The present invention relates to a signal search method for searching for a desired signal from a received signal, and more particularly to a method for searching for a GPS signal in GNSS.

Currently, there is GPS (Global Positioning System) as one of GNSS (Global Navigation Satellite System).

In GPS, GPS signals transmitted from a plurality of GPS satellites are received, and the receiver performs positioning using the code phase and carrier phase of the received GPS signals. In GPS, a different spreading code is set for each GPS satellite, and each GPS signal is code-modulated with a different spreading code.

In such a GPS, a GPS signal from a GPS satellite different from the target GPS satellite may be erroneously captured as the target GPS signal and tracking processing may be performed. Such a phenomenon is called cross-correlation.

As a method for preventing cross-correlation, Patent Document 1 uses the following method. First, a strong signal is detected from the result of calculating the integrated correlation value at a predetermined frequency interval and at a fixed integration time. Cross-correlation is detected by utilizing the fact that the difference between the frequency of the detected strong signal and the frequency to be captured has a predetermined relationship with the signal level. If the detected strong signal is determined to be cross-correlation, the signal search is continued.

As described above, in the conventional signal search method, the integration time for each code phase and frequency is constant until the search range, that is, the entire code phase range and frequency range for performing signal search can be searched. Then, after completing the entire search at least once (in some cases, a plurality of times), if the target signal cannot be detected, the signal search is executed by extending the integration time.

Also, when a weak signal is detected, the integration time is set longer than the integration time for strong signal detection.

US Patent 7623070

However, in the conventional signal search method, since the integrated correlation value is calculated with the same integration time over the entire search range as described above, for example, even if the integration time is set short, a weak signal or the like cannot be detected. The entire range must be searched repeatedly, resulting in a longer integration time.
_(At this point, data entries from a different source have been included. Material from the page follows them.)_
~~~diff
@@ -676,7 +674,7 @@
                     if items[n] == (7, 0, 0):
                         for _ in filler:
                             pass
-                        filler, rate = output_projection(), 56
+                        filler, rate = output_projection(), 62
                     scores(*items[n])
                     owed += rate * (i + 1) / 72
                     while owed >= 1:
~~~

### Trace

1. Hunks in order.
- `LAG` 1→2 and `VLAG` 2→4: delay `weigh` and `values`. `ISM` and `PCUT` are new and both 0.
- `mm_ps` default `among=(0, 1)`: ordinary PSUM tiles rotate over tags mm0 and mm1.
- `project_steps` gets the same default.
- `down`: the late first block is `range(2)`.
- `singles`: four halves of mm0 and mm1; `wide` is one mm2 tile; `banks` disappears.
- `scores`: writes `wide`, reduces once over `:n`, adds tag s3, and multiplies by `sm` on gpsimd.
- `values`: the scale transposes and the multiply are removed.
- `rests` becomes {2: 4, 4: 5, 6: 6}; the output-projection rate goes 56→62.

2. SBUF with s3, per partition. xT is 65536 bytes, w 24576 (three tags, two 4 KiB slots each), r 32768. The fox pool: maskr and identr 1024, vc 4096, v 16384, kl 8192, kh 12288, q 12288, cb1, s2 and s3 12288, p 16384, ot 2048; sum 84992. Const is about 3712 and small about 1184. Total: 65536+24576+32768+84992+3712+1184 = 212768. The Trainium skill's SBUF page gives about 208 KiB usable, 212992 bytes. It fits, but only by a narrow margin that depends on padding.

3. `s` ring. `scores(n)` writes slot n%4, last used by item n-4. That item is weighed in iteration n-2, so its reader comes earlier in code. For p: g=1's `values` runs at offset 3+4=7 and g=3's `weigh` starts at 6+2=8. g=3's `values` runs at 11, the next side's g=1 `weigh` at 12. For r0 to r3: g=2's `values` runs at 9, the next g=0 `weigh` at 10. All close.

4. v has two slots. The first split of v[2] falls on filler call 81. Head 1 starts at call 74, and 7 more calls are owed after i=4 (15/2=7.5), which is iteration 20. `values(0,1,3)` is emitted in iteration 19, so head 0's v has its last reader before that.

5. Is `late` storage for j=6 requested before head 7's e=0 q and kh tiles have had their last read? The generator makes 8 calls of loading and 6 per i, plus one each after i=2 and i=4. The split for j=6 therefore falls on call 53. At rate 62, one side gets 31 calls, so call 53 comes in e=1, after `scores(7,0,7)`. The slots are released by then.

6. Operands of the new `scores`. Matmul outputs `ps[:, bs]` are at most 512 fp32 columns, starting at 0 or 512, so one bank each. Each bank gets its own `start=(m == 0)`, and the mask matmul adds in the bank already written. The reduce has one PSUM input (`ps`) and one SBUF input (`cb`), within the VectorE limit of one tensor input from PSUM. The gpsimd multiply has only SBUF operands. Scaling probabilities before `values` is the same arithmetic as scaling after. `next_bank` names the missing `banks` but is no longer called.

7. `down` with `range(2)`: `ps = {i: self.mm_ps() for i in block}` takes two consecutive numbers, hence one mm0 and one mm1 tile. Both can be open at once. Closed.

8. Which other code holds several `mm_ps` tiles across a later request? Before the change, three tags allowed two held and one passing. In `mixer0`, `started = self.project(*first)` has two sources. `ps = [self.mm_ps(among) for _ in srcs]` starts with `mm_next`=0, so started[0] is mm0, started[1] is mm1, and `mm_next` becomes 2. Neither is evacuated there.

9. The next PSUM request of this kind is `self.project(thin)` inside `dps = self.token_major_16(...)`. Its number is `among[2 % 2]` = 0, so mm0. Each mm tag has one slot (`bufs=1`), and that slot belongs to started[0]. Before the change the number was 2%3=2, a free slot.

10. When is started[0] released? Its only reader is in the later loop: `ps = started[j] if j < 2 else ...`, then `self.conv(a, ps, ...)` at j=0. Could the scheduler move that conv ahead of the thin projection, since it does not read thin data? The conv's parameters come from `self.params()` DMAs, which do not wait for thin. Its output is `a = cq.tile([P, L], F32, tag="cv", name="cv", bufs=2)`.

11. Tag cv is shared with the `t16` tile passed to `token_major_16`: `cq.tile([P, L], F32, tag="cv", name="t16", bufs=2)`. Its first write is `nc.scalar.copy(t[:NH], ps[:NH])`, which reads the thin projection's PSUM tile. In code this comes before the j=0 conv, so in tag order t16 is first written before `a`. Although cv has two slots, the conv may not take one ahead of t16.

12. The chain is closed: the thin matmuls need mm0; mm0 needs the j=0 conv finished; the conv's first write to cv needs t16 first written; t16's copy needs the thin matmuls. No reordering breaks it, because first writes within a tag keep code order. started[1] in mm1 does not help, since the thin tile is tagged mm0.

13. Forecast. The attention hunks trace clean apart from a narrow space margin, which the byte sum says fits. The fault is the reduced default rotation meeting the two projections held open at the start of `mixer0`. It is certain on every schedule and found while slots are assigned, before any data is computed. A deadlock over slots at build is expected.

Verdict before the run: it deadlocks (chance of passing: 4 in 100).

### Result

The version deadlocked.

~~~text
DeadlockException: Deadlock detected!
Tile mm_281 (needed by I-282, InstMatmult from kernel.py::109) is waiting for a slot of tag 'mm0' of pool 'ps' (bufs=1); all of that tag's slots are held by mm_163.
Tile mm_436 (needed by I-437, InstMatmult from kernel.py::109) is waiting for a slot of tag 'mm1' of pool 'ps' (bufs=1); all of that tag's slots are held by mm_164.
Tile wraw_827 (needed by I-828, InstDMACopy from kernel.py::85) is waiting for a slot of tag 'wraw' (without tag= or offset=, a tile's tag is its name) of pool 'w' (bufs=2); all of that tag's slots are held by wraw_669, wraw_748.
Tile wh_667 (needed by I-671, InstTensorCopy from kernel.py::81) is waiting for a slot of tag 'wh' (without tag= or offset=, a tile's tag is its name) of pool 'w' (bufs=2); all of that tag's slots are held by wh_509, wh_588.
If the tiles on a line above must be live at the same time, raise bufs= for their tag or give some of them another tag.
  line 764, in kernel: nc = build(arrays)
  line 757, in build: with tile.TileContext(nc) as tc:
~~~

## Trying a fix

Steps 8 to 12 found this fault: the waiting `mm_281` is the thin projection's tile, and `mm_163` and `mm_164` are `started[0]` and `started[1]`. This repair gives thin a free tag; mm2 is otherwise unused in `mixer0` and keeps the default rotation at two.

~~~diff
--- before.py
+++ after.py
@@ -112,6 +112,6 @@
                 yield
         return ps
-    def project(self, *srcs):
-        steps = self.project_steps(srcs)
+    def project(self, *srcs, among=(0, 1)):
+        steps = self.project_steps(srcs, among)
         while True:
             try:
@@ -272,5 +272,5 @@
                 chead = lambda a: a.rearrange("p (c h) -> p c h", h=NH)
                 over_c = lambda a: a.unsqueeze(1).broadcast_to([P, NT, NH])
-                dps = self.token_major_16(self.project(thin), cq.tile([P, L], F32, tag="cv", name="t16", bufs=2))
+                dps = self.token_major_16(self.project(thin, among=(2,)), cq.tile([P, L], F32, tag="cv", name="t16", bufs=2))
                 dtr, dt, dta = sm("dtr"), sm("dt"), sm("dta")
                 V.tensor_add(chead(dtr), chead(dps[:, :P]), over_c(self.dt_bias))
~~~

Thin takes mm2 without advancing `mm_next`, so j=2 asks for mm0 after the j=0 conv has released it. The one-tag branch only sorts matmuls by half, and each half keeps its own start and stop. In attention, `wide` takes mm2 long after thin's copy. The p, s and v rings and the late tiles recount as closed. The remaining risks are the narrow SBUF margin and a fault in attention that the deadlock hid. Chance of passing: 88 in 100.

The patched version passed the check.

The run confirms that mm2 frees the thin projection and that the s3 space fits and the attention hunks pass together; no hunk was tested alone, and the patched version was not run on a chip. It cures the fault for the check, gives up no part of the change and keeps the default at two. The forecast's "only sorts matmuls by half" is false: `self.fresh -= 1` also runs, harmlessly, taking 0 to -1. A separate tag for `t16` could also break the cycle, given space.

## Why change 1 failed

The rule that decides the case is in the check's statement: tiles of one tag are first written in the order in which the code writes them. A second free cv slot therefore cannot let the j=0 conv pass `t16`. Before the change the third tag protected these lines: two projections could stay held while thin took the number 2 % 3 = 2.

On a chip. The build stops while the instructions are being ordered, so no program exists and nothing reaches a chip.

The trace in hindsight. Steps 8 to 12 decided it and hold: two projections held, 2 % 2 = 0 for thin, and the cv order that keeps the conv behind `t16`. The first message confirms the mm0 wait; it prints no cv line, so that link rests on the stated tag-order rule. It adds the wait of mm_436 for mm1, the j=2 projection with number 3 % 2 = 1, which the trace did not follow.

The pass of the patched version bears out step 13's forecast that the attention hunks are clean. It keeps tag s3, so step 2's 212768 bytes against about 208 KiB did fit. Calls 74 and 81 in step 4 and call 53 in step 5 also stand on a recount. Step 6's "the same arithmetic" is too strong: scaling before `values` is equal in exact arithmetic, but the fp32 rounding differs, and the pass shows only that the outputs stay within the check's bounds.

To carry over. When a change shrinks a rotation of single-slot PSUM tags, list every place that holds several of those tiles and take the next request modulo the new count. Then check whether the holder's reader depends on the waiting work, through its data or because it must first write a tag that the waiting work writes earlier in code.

On the other hand, if the integration time is set longer, the integration time at each integration correlation value calculation point in the two-dimensional range of code phase and frequency becomes longer, and the search time for the entire search range becomes longer.

In addition, when the integrated correlation value is calculated in the same integration time over the entire search range, it is easily affected by cross-correlation, and the probability of causing the above-described erroneous detection cannot be reduced.

Therefore, an object of the present invention is to provide a signal search method capable of capturing a target signal more accurately by reducing the possibility of erroneous detection due to cross-correlation in a shorter search time than the conventional method.

The present invention is a signal search method for capturing a target signal, and includes an integration time determination step, a correlation value calculation step, and an integration correlation value calculation step. In the integration time determination step, the integration time at the search target frequency is set according to the frequency difference between the frequency of the signal being tracked and the search target frequency. The correlation value calculating step calculates a correlation value between the replica signal of the target signal and the received signal. In the integrated correlation value calculating step, the integrated correlation value is calculated by integrating the correlation value with the integrated time set in the integrated time determining step.

In this method, the integration time of the correlation value at the frequency currently being searched is determined by the difference between the frequency of the signal being tracked and the frequency currently being searched. That is, the integration time can be changed by the difference between the frequency of the signal being tracked and the frequency currently being searched. Thereby, the influence on the integrated correlation value by the signal being tracked can be reduced. Furthermore, by setting the integration time appropriately, it is possible to shorten the total integration time over the entire frequency band, compared to simply making the integration time constant.

Further, the integration time determining step of the signal search method of the present invention includes a frequency interval determining step, a segment determining step, and a determining step. In the frequency section determining step, a plurality of frequency sections to which the search target frequency can selectively correspond are determined based on the difference from the search target frequency based on the frequency of the signal being tracked. In the classification determination step, it is determined to which of a plurality of frequency sections the frequency to be searched belongs. In the determination step, the integration time is set for each frequency section.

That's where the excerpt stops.